Puede parecer delirante que el debate para alcanzar la oficina más preciada de la democracia mundial acabe con dos individuos viejos e indolentes discutiendo sobre quién juega mejor al golf. Pero la anécdota se hace categoría si pensamos en cómo los políticos (y también la población general, a la cual se parecen muchísimo) tienden cada vez más a la teocracia. No hay que repasar demasiado la historia para ver cómo el despotismo vincula el poder a la imagen sacralizada del líder; Trump puede parecer un memo y un golpista profesional, pero debe tener algún asesor lo bastante inteligente para haberle convencido hace unos cuantos meses de la necesidad de adelgazar y hacer mejor vida. El debate de Joe Biden no fue solo desastroso en la sintaxis; provocaba mucho más pavor el rostro cadavérico del demócrata escuchando a su oponente, abriendo ojos y boca como si acabara de darse cuenta de que había perdido el teléfono móvil.

Mientras la casta procesista va transmutándose en la cara mortuoria de Biden, el país está haciendo todo lo posible para abocarnos a Trump

Hace cuatro años, las élites del partido azul escogieron a Biden de candidato menospreciando la habitual democracia abierta de las formaciones yanquis. Eso puede regalarte aire para excitar el voto del miedo, como ha pasado hasta ahora en Francia, pero hay un momento en que el pueblo desconfía de los tecnócratas para abrazar el desenfreno. Los votantes trumpistas no son, como dicen la mayoría de medios europeos indocumentados, un grupo de fascistas de campo. Son gente fatigada de los estamentos de la política y la judicatura tradicional, que prefieren el símbolo de una autoridad temporalmente fuerte (como dice el mismo candidato republicano, "seré un dictador, pero solo un día") por mucho que eso atente contra sus derechos fundamentales. El cuerpo yermo de Biden marca el fin de un sistema urdido dentro de oficinas; cuando matas la clase media de Occidente, a la gente ya le está bien reflejarse en hoteles horteras y casas de putas.

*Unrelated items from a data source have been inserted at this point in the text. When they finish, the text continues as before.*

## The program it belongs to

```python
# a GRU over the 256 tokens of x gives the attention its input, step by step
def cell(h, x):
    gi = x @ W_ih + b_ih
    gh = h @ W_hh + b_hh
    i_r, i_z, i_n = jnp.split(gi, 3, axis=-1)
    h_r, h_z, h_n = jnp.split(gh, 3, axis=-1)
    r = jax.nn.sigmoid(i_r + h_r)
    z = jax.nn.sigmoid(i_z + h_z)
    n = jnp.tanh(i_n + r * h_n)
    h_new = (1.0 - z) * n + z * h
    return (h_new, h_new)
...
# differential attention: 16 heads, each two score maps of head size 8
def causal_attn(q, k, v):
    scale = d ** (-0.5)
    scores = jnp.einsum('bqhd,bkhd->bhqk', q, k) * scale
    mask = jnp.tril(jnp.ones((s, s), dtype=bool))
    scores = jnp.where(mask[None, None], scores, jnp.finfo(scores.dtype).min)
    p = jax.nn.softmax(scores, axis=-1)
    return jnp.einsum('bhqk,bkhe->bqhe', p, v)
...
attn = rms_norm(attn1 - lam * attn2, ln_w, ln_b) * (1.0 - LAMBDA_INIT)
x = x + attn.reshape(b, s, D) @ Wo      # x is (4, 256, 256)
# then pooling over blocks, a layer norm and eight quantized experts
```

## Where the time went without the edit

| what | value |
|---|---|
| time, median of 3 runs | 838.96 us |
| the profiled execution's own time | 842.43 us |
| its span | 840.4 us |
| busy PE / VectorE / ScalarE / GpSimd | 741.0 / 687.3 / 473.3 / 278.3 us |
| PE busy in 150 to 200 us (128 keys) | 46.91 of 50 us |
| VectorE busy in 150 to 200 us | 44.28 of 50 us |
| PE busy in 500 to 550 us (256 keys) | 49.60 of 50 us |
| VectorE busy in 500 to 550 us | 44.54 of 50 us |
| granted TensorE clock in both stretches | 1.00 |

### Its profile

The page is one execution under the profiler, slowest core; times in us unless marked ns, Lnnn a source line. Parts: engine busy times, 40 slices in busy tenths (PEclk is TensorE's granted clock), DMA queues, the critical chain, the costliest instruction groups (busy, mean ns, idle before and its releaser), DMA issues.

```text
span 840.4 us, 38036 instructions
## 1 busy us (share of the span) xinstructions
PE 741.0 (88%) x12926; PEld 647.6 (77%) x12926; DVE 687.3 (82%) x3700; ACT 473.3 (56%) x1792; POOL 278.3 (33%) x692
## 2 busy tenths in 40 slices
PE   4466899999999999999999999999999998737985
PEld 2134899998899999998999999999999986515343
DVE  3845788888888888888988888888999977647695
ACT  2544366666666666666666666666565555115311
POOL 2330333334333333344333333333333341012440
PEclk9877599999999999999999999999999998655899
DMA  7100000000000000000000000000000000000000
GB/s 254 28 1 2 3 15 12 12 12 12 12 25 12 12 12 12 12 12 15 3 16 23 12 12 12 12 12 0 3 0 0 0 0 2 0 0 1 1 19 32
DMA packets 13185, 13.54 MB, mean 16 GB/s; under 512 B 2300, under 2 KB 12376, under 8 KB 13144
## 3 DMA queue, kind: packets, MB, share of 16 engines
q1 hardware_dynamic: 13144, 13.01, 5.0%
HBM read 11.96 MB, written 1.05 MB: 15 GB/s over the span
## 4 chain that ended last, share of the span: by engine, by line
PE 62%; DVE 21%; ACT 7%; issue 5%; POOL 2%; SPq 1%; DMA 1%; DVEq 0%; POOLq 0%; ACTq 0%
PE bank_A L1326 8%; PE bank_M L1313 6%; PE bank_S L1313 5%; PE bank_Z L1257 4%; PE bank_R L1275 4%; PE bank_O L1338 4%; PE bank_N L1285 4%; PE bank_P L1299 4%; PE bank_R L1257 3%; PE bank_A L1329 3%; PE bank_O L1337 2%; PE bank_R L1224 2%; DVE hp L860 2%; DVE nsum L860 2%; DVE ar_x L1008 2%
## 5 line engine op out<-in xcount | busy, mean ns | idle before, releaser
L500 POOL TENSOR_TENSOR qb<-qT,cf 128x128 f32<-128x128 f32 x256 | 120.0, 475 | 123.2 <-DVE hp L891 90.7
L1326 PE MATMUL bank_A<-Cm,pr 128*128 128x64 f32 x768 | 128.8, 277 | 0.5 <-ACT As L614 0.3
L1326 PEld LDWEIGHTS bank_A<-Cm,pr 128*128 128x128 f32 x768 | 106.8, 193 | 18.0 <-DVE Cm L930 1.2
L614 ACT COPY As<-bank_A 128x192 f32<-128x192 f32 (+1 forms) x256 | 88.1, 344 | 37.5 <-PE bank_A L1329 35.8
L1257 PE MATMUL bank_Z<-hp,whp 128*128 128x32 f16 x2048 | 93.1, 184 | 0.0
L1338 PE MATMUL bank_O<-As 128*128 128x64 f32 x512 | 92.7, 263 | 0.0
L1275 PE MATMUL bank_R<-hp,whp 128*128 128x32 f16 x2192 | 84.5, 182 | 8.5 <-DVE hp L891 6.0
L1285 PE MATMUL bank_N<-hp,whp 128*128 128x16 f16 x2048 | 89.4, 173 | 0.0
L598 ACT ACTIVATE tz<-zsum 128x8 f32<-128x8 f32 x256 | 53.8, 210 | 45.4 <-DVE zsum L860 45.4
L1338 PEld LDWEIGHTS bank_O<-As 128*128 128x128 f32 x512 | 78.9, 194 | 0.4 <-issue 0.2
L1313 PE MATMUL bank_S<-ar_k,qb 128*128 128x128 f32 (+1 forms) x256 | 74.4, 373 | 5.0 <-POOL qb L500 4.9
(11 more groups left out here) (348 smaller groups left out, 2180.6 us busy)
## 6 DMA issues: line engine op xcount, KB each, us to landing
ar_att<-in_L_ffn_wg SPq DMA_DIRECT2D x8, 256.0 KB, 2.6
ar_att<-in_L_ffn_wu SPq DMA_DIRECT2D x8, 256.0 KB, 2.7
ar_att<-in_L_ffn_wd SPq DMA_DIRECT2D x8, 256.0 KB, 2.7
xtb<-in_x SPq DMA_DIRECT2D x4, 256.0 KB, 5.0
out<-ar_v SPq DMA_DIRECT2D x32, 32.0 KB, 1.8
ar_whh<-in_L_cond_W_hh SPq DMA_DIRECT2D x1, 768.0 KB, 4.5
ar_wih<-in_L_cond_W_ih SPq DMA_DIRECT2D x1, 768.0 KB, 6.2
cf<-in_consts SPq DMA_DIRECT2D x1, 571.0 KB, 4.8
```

La figura de Donald Trump tiene esta deformidad bella de clown zanagórico (un gesto camionero que comparte con el espinazo de Marine Le Pen y los ojos medio locos de Sílvia Orriols) y su falta de escrúpulos en relación a la verdad ha acabado provocando que parezca más joven de lo que es. Eso no es un hecho menor; Trump puede tener miles de defectos, pero ha salvado la prueba de la resistencia y no ha caído en el saco de la gerontocracia, algo importante en un país donde hay un Congreso con un 50% y un Senado con un 75% de políticos nacidos antes de 1965, A su vez, Trump ha captado bien el clima antipartitocrático que se respira en todo el mundo: de hecho, su amplísima nómina de insultos va mucho más dirigida a los republicanos que a su rival, al cual incluso acabó tratando con condescendencia durante el debate. Trump no quiere matar a la democracia, sino llevarla al nivel más gutural.

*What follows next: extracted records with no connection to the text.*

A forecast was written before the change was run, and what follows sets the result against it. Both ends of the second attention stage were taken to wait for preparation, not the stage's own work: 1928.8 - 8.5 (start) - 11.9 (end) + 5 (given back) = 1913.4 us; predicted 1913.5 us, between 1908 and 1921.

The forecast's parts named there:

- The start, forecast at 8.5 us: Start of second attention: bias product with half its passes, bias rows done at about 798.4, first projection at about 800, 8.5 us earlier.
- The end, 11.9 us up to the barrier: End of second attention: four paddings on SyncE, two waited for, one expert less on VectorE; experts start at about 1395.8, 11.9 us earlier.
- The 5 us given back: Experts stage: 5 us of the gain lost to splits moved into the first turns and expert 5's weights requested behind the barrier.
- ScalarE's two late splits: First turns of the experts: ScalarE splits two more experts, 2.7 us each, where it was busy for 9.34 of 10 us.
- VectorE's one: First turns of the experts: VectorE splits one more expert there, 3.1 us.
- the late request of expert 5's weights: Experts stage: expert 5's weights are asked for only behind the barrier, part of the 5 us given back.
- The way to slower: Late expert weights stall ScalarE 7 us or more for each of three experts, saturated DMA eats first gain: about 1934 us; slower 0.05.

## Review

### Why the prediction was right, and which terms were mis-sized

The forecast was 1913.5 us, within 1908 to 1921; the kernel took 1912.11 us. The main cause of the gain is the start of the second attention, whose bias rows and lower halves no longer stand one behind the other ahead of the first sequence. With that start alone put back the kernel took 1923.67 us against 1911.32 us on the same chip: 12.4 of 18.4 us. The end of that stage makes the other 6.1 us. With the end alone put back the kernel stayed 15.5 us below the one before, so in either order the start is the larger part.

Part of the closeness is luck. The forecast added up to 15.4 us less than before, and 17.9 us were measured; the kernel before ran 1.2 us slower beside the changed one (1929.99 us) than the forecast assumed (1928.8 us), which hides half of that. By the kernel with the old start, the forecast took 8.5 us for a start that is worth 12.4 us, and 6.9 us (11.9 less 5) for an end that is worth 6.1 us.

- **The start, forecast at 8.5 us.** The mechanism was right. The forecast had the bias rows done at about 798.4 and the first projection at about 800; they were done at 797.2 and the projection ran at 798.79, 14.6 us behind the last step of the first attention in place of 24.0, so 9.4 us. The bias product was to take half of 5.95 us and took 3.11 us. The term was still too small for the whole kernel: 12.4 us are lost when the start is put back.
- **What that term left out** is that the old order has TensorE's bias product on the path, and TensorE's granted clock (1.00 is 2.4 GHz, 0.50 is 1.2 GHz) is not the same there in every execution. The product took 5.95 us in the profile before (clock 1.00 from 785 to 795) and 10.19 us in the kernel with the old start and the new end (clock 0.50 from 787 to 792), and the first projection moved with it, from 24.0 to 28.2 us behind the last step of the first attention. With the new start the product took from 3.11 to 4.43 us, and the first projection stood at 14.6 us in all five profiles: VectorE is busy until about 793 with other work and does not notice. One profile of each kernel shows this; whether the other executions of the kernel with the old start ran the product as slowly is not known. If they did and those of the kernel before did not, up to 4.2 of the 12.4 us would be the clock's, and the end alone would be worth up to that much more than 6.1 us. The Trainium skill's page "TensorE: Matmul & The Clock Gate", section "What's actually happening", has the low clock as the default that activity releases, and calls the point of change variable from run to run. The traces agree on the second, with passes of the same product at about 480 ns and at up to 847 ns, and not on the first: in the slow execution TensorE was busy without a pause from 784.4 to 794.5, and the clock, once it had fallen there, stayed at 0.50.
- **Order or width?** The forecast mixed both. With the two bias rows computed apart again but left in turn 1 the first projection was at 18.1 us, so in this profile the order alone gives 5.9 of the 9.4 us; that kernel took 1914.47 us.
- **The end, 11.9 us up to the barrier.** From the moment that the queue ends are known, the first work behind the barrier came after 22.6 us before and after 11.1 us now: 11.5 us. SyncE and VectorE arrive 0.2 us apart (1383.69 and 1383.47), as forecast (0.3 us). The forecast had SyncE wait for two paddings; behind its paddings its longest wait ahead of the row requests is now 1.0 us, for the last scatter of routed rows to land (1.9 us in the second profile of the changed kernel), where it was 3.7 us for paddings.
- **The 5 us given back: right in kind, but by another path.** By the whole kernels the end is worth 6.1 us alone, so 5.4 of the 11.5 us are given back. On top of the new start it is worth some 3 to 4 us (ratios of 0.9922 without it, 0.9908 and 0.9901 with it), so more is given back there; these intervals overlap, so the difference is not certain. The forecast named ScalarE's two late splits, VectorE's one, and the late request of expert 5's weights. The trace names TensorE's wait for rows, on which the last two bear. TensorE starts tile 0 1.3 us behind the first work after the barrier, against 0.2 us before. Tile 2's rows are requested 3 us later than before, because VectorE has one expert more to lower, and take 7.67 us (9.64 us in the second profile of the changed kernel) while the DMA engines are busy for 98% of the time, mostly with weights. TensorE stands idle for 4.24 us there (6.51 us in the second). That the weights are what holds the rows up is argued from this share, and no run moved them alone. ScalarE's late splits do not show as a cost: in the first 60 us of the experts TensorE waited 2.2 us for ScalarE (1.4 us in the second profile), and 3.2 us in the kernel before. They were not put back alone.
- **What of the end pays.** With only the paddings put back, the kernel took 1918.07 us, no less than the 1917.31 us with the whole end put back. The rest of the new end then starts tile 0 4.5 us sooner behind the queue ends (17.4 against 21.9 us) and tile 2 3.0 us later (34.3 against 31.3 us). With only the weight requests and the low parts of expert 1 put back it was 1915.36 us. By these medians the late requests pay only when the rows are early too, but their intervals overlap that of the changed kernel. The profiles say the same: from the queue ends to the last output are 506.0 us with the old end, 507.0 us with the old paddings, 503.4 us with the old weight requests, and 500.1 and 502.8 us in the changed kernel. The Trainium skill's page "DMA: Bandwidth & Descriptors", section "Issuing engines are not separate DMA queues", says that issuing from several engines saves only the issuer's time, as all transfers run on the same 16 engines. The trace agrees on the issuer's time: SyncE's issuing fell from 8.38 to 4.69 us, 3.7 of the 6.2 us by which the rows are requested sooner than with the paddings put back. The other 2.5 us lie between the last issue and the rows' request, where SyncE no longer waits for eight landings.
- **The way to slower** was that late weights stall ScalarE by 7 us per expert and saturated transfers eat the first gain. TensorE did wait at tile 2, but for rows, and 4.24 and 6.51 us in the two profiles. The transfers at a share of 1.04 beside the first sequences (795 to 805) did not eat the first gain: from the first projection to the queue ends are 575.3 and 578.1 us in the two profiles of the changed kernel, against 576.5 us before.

Cuando América estornuda, Catalunya puede acabar en cuidados intensivos. De momento, en el país no tenemos un candidato con suficiente energía para emular a Trump. Pero la partitocracia nacional está haciendo méritos para que acabe emergiendo esta figura. De momento, a pesar de ver la posibilidad de un Govern bien alejada, los grupos del Parlament han decidido que era un buen momento para subirles el sueldo a los asesores de los partidos. Hace pocos días, el presidente Josep Rull pasó de ser aquel chico simpático que decía que "en el Parlament se tiene que poder hablar de todo" a amonestar a la lideresa de Aliança Catalana porque su discurso era contrario a los derechos humanos (muy bien, Josep; ¡les has dado unos cuantos miles de votos más!). Mientras la casta procesista va transmutándose en la cara mortuoria de Biden, el país (y el periodismo sensacionalista) está haciendo todo lo posible para abocarnos a Trump.

Menos mal que, de momento, nuestros ultras van cortos de bolsillo... y son más bien vagos.